Here are three points in space.

SeedRandom[2];
 {p1, p2, p3} = {{x1, y1, z1}, {x2, y2, z2}, {x3, y3, z3}} =
   RandomReal[{-3, 3}, {3, 3}];

If the center is $p=(x,y,z)$ and the radius is $r$, then the distance from $p$ to each $p_i$ must be exactly $r$. Thus, for each $i=1,2,3$, we have

$$(x - x_i)^2 + (y - y_i)^2 + (z - z_i)^2 = r^2.$$

Furthermore, the point $p$ must lie on the plane determined by $p_1$, $p_2$, and $p_3$. If $\vec{n}$ is a vector normal to that plane, then an equation for the plane is

$$\vec{n}\cdot(p-p_1)=0.$$

That gives us four equations in the four unknowns $x$, $y$, $z$, and $r$. Using the fact that $\vec{v}_1 \times \vec{v}_2$ is always perpendicular to $\vec{v}_1$ and $\vec{v}_2$, we can set up this system of equations as follows:

v1 = p2 - p1;
v2 = p3 - p1;
{v1, v2} = Orthogonalize[{v1, v2}];
n = Cross[v1, v2];
eqs = {
   (x - x1)^2 + (y - y1)^2 + (z - z1)^2 == r^2,
   (x - x2)^2 + (y - y2)^2 + (z - z2)^2 == r^2,
   (x - x3)^2 + (y - y3)^2 + (z - z3)^2 == r^2,
   n.({x, y, z} - p1) == 0
};

Strictly speaking, the Orthogonalize step is not necessary, but it will be convenient a bit later.

Here is the solution of the system. We want the positive $r$ value, of course.

solution = NSolve[eqs, {x, y, z, r}]

(* Out: 
 {{x -> -0.333316, y -> -0.850768, z -> 0.653921, r -> 2.38624}, 
  {x -> -0.333316, y -> -0.850768, z -> 0.653921, r -> -2.38624}}
*)

We now have enough information to parametrize the circle and plot it together with the points, so we can see how this all looks. Note that in the Mathematica code, I'm using {x0,y0,z0} to denote the center and r0 to denote the radius. Also, this depends on the fact that v1 and v2 are perpendicular unit vectors, which is one reason we used the Orthogonalize command.

{x0, y0, z0} = {x, y, z} /. First[solution];
r0 = r /. First[solution];
Show[{
  ParametricPlot3D[{x0, y0, z0} + r0*v1*Cos[t] + r0*v2*Sin[t], {t, 0, 2 Pi}],
  Graphics3D[{PointSize[Large], Point[{p1, p2, p3}]}]
  }]

enter image description here

The tight integration of symbolics and graphics is one of the great strengths of Mathematica and this example shows why it's so nice - it's super simple to see that we've done things correctly!

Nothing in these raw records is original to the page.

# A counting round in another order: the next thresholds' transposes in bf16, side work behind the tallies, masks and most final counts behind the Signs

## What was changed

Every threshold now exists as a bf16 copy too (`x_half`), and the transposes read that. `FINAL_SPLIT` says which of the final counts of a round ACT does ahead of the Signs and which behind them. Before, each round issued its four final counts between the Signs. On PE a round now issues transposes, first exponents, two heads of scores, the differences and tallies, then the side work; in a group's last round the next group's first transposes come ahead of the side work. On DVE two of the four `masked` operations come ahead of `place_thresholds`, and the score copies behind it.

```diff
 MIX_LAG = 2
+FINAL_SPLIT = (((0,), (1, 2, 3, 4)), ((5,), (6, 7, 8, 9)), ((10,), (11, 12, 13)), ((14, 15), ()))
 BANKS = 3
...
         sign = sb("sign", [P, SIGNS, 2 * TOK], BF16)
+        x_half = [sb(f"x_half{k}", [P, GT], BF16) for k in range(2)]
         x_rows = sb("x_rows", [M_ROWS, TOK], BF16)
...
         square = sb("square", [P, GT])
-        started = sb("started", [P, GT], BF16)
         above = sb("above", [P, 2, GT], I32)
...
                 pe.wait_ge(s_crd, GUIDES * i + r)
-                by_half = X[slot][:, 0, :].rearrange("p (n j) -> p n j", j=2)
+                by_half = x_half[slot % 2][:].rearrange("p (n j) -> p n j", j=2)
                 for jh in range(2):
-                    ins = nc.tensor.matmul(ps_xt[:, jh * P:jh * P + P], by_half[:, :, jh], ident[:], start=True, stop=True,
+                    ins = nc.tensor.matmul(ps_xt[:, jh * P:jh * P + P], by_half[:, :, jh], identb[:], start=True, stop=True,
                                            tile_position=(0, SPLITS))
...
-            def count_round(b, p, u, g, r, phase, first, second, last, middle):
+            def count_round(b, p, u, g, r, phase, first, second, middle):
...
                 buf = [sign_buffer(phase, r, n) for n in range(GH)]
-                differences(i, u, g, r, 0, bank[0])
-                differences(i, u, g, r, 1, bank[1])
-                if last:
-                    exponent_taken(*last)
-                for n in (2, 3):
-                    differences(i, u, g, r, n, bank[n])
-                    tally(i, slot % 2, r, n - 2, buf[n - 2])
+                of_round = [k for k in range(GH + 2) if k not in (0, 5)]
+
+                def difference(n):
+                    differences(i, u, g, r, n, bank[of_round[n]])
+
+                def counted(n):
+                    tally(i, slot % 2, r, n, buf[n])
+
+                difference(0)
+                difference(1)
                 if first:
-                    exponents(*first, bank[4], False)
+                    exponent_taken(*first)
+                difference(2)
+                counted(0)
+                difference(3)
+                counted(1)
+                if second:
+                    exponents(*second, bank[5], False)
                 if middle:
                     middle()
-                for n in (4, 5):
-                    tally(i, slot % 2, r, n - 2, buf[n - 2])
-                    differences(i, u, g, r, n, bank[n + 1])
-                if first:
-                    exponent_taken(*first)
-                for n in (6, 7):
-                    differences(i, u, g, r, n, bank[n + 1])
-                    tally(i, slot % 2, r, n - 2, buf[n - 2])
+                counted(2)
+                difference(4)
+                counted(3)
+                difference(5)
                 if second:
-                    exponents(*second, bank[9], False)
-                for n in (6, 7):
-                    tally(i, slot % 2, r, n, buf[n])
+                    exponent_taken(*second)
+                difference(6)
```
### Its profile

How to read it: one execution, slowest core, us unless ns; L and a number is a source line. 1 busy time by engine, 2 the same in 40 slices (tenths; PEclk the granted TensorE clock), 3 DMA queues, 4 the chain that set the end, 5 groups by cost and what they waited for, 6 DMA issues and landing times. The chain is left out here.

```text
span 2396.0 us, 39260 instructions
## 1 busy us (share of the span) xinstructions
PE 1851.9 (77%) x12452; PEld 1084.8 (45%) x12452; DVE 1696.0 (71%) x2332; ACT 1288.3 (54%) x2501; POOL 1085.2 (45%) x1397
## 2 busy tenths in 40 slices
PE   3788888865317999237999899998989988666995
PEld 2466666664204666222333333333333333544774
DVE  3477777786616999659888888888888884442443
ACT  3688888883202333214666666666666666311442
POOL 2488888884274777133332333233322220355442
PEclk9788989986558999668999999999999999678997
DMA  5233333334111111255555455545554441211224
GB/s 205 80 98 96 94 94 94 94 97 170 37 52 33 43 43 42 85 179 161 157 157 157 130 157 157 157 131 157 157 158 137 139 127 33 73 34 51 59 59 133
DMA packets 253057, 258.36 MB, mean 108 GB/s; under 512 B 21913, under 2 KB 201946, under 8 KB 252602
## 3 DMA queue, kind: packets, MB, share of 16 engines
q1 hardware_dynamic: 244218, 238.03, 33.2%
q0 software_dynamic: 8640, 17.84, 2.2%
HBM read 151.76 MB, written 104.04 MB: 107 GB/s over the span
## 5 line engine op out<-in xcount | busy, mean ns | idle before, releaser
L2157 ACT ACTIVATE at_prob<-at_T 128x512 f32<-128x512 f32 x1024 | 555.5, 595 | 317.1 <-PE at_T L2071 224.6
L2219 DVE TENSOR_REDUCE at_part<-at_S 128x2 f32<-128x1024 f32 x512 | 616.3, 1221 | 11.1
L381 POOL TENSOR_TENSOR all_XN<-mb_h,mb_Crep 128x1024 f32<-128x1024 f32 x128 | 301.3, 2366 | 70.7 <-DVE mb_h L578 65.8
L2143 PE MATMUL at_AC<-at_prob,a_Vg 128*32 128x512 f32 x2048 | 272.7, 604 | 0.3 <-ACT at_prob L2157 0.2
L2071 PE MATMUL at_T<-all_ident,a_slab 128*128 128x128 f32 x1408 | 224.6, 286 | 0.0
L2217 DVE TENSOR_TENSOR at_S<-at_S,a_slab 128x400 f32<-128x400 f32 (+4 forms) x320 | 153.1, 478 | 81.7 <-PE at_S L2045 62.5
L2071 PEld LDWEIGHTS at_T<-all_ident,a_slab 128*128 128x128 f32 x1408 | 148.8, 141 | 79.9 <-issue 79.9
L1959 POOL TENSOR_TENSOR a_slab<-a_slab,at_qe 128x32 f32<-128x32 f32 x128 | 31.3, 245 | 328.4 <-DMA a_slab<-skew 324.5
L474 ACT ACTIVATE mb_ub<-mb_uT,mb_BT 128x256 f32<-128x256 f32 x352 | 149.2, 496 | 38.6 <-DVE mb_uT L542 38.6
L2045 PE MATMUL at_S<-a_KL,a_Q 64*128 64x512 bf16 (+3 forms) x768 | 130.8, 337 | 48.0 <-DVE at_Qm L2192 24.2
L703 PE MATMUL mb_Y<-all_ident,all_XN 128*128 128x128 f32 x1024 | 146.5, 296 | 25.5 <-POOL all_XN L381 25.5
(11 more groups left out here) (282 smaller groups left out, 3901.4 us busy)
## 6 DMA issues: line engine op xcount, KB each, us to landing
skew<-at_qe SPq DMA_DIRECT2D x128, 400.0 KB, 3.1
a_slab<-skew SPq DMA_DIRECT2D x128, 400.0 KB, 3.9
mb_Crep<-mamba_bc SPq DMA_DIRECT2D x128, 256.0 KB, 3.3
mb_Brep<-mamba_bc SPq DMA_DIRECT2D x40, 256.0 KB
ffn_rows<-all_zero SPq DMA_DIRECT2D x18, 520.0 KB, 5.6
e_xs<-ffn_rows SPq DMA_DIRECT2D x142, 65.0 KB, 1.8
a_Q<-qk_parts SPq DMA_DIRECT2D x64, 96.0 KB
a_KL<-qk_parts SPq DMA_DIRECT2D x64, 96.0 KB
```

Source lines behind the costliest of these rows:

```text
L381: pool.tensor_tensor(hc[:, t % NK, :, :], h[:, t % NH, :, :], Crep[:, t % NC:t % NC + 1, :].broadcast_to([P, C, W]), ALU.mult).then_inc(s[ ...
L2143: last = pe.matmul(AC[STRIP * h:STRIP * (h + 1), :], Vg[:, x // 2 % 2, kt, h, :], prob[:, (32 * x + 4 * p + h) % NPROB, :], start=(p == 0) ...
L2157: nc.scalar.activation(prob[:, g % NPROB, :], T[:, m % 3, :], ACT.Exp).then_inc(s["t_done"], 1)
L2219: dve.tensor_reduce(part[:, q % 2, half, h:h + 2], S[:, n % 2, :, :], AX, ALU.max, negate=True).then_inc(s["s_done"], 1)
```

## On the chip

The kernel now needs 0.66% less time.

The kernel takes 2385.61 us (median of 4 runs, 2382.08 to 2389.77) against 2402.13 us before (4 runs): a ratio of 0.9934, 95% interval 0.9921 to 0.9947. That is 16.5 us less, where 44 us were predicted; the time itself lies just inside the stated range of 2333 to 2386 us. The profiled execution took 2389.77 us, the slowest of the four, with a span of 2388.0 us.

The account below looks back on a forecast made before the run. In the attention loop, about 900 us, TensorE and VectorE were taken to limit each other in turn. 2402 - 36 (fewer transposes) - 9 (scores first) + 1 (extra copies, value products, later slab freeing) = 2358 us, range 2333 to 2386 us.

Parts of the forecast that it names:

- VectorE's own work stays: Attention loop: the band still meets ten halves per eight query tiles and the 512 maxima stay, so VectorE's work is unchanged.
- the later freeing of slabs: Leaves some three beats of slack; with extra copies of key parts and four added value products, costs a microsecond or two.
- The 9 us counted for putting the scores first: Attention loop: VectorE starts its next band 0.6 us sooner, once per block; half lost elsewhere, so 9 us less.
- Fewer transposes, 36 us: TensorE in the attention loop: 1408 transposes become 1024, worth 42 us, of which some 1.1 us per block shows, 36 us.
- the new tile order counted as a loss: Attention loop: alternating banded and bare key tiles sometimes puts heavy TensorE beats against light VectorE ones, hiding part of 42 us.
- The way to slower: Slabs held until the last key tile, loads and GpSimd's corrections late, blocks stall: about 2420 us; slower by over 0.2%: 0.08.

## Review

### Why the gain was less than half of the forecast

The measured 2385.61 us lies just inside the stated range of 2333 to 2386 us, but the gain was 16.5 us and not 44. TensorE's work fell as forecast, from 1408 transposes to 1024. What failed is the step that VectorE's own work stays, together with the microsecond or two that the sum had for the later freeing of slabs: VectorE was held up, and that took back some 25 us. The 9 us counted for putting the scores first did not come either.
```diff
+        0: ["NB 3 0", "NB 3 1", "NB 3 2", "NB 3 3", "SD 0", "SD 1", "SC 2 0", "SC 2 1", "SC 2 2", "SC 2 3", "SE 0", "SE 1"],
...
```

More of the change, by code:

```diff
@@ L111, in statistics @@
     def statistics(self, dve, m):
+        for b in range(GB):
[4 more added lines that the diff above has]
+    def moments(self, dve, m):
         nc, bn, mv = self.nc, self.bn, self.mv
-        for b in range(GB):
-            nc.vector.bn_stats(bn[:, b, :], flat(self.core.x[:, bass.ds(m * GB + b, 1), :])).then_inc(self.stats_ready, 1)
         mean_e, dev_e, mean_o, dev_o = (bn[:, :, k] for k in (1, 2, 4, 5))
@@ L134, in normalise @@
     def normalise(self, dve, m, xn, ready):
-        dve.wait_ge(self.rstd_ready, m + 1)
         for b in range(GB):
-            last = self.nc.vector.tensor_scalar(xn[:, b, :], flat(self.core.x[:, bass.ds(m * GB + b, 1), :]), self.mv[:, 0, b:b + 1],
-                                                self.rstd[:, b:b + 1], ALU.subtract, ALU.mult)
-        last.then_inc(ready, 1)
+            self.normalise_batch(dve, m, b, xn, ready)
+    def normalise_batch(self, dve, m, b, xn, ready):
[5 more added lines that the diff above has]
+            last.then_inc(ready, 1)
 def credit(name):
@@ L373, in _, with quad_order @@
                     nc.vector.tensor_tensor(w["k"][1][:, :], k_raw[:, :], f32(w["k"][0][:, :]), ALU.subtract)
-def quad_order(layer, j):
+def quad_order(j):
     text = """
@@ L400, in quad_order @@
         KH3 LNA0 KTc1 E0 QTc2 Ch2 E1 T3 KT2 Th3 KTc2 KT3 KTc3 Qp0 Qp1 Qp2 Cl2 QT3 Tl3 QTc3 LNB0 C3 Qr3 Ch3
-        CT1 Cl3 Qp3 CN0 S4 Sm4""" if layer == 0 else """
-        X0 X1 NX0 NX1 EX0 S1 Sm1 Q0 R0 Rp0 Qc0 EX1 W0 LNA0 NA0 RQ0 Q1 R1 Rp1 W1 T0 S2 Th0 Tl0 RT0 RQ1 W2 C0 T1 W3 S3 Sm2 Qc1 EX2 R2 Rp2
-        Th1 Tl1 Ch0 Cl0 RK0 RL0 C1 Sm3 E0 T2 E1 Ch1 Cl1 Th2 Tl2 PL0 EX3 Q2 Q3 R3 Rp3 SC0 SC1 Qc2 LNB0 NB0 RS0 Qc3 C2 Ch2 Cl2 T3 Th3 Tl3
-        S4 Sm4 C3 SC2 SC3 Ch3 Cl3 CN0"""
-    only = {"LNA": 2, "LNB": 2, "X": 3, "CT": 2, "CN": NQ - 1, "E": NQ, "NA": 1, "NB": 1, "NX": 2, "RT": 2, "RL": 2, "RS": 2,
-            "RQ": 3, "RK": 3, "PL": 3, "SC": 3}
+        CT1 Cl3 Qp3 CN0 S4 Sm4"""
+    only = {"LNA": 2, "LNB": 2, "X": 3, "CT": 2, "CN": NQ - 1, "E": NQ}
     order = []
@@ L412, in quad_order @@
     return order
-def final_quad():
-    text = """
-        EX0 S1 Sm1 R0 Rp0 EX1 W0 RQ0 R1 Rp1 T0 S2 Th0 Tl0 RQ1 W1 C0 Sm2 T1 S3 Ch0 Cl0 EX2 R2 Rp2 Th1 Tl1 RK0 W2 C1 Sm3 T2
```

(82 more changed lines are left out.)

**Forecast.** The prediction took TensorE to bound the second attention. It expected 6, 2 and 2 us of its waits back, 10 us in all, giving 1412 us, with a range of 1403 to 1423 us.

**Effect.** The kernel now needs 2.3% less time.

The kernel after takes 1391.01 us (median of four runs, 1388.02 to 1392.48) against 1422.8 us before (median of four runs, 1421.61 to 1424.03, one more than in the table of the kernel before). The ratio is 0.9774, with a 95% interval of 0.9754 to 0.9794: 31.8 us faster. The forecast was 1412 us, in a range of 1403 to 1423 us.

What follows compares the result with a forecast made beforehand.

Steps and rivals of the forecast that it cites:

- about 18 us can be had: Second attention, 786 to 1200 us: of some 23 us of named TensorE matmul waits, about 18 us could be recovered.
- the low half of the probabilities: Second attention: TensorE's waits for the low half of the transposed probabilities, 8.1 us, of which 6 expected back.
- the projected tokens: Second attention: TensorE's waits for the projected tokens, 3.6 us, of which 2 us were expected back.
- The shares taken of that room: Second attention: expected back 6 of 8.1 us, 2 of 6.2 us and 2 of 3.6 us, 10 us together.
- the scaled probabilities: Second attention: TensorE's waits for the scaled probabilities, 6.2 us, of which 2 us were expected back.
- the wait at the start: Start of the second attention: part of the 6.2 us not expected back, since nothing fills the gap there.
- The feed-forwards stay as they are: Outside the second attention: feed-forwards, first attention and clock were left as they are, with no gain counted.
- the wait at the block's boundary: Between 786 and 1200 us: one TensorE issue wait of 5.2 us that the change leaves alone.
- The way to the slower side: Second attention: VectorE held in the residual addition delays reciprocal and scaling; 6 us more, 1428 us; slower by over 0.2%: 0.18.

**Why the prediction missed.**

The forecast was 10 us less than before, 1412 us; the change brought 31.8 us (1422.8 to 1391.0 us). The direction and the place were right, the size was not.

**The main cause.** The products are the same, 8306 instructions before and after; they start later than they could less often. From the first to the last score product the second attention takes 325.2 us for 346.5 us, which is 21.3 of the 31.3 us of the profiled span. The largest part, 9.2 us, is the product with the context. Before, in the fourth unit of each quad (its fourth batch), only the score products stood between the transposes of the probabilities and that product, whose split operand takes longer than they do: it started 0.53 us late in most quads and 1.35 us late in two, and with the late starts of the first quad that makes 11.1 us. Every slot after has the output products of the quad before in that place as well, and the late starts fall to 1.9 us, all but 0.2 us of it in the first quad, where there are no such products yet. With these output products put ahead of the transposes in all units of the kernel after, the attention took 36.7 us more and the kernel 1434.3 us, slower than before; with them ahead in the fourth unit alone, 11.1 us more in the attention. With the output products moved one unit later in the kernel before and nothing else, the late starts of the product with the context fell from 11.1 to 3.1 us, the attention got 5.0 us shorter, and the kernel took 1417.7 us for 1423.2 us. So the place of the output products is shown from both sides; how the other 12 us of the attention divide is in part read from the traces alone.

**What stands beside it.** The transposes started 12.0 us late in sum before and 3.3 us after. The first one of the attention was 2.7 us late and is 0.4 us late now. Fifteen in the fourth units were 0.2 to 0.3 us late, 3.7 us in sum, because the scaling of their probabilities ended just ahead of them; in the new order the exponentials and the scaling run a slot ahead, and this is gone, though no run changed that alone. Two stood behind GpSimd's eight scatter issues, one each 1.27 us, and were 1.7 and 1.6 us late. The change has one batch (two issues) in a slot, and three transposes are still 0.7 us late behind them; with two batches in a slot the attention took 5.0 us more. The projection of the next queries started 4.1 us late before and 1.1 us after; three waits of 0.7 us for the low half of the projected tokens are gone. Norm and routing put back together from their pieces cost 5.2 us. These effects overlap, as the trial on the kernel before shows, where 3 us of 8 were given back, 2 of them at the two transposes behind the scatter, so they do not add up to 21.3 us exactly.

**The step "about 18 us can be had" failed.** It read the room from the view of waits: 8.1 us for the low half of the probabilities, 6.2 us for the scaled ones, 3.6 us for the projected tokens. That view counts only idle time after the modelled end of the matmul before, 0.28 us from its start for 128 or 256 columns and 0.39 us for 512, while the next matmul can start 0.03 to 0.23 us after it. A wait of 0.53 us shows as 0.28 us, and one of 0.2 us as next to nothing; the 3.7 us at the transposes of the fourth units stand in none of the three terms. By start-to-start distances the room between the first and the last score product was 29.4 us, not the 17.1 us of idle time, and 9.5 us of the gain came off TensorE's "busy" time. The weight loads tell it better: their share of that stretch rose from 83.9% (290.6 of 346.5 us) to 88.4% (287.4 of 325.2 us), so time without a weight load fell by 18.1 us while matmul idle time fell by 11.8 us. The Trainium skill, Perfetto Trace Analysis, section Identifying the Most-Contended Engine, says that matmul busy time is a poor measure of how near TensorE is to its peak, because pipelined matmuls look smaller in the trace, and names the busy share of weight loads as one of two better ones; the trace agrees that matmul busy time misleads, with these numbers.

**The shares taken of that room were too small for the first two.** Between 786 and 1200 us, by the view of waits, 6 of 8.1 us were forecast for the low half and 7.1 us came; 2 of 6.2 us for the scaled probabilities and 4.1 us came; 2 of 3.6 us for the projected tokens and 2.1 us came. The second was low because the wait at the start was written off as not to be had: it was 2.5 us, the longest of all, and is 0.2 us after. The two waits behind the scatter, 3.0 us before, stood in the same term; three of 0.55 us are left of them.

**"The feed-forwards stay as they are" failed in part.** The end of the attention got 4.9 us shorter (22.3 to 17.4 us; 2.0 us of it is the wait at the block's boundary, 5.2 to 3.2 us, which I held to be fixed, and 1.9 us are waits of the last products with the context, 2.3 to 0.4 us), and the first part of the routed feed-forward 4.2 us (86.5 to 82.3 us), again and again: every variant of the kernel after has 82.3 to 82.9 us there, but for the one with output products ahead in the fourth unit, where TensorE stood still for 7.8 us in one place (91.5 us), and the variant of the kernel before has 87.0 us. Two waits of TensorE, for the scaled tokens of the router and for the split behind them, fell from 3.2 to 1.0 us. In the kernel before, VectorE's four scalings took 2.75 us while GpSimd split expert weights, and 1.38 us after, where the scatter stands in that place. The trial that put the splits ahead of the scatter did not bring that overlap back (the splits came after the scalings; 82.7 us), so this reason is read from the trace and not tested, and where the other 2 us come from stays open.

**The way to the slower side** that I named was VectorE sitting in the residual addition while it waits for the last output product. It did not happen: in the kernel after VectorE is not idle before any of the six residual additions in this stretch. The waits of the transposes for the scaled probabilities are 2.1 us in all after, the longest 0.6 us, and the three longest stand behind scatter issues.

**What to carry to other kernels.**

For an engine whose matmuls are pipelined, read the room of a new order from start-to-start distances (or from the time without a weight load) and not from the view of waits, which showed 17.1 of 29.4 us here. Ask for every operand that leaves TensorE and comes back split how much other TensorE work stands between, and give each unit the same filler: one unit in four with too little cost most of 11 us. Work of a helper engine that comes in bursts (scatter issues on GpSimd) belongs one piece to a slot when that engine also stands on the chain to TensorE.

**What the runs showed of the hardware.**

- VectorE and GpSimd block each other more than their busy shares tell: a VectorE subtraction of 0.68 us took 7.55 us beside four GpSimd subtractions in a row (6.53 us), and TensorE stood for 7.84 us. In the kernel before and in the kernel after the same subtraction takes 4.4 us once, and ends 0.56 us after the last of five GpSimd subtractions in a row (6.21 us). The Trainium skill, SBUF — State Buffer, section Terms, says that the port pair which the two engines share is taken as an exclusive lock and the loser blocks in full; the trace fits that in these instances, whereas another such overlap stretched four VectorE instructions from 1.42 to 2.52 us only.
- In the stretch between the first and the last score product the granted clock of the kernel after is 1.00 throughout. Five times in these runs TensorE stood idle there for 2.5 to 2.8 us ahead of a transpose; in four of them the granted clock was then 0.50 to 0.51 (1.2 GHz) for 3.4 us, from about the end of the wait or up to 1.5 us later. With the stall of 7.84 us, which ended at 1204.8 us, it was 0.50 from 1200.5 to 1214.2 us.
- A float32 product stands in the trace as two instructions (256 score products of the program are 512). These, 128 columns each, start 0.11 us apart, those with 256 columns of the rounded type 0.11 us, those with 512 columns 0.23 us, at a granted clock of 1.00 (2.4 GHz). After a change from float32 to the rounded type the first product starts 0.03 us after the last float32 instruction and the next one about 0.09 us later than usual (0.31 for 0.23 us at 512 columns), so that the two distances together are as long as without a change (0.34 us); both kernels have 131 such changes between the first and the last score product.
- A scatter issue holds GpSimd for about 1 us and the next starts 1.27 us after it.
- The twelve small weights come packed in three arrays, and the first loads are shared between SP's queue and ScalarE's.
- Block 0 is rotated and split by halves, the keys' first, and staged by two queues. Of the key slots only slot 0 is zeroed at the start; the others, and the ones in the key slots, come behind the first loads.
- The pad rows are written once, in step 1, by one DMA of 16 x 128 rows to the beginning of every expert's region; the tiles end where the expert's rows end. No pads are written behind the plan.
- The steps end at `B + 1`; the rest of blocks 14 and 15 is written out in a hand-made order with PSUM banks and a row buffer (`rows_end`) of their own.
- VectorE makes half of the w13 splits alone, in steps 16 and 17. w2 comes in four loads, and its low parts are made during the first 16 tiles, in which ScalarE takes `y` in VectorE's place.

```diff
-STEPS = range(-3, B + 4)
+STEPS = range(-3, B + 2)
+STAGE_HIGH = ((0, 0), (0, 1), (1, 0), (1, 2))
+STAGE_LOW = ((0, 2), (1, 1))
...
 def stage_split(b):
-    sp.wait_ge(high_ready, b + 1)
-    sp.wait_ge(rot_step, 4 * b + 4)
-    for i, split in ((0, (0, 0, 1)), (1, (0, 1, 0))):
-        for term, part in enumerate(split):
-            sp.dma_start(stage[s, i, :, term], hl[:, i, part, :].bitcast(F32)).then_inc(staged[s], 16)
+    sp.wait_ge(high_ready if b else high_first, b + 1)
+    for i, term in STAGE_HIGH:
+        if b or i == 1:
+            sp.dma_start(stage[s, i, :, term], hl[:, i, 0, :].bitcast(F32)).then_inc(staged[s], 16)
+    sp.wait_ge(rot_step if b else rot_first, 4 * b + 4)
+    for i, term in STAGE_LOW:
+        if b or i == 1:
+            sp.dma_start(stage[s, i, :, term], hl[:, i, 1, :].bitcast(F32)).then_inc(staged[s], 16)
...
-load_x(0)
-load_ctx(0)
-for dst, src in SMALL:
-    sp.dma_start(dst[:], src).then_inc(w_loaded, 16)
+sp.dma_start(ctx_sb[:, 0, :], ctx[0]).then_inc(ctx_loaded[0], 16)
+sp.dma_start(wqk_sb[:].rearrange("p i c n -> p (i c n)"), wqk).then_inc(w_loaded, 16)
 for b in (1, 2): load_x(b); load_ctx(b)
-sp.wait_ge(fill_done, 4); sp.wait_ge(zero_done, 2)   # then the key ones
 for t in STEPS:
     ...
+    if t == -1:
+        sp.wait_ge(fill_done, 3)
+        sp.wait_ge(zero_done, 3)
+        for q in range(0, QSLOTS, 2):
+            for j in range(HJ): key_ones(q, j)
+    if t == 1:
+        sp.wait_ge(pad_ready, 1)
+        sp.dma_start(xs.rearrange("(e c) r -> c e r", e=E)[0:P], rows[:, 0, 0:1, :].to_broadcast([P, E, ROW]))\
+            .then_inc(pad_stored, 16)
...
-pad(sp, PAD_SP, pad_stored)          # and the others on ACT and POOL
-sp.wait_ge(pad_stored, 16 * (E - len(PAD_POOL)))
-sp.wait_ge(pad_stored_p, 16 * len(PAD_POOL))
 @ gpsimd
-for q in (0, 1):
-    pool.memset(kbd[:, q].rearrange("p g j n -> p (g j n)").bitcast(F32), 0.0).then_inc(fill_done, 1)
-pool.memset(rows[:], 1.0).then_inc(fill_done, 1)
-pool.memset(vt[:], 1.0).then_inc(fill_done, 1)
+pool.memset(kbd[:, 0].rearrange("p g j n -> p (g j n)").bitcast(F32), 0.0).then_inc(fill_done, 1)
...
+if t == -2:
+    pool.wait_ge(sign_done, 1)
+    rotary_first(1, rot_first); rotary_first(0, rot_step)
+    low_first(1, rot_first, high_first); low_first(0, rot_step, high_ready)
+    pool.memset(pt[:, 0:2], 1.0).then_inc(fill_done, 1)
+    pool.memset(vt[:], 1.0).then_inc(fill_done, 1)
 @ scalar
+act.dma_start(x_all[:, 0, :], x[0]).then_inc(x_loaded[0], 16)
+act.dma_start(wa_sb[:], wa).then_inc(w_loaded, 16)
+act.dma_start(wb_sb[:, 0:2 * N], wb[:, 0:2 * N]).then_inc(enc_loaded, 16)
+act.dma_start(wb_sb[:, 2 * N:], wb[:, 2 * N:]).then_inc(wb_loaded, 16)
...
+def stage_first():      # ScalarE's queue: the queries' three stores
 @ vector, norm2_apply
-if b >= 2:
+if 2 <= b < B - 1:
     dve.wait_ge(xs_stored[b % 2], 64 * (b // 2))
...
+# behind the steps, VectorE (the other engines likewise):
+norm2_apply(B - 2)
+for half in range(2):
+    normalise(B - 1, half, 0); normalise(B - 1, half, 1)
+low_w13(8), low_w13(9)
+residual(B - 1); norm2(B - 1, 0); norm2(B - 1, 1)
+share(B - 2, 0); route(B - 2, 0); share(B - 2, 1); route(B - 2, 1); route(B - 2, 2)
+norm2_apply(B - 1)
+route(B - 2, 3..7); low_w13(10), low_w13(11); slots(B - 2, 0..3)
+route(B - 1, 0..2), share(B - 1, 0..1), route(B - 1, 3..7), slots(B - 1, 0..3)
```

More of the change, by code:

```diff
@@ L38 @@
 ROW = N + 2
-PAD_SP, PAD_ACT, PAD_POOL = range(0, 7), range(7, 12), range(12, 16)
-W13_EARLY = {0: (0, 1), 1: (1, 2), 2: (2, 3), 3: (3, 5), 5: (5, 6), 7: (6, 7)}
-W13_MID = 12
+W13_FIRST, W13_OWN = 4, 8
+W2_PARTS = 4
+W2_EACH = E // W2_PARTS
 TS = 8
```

Now, in order to check if your six points all lie on the same circle, we just need a way to check if any particular point lies on that circle. Thus, suppose we have another point that we suspect must lie on this circle, say:

{x4, y4, z4} = {x0, y0, z0} + r0*v1*Cos[t] + r0*v2*Sin[t] /. 
  t -> RandomReal[{0, 2 Pi}];

It's distance to {x0,y0,z0} should be r0, so the following should be zero:

Chop[(x4 - x0)^2 + (y4 - y0)^2 + (z4 - z0)^2 - r0^2]

(* Out: 0 *)

and it should also lie on the plane:

Chop[n.({x4, y4, z4} - p1)]

(* Out: 0 *)

Mapping to a plane

I don't really see a major advantage to working in a plane, but it can certainly be done. Consider the following $3\times3$ matrix $M$ defined using column vectors $\vec{v}_1$, $\vec{v}_2$, and $\vec{v}_3$:

$$ M = \left( \begin{array}{ccc} \vec{v}_1 & \vec{v}_2 & \vec{v}_3 \end{array} \right). $$

If ${\mathbb R}^3$ has the standard unit basis vectors $\vec{e}_1$, $\vec{e}_2$, and $\vec{e}_3$, then direct computation shows that

$$M \, \vec{e}_i = \vec{v}_i.$$

As a result, $M^{-1}$ does the opposite:

$$M^{-1} \, \vec{v}_i = \vec{e}_i.$$

In particular, if we take $\vec{v}_1$ and $\vec{v}_2$ to be the vectors defined above and then set the third vector to be our normal vector, $\vec{v}_3 = \vec{n}$, then $M^{-1}$ should map our three original points to some horizontal plane.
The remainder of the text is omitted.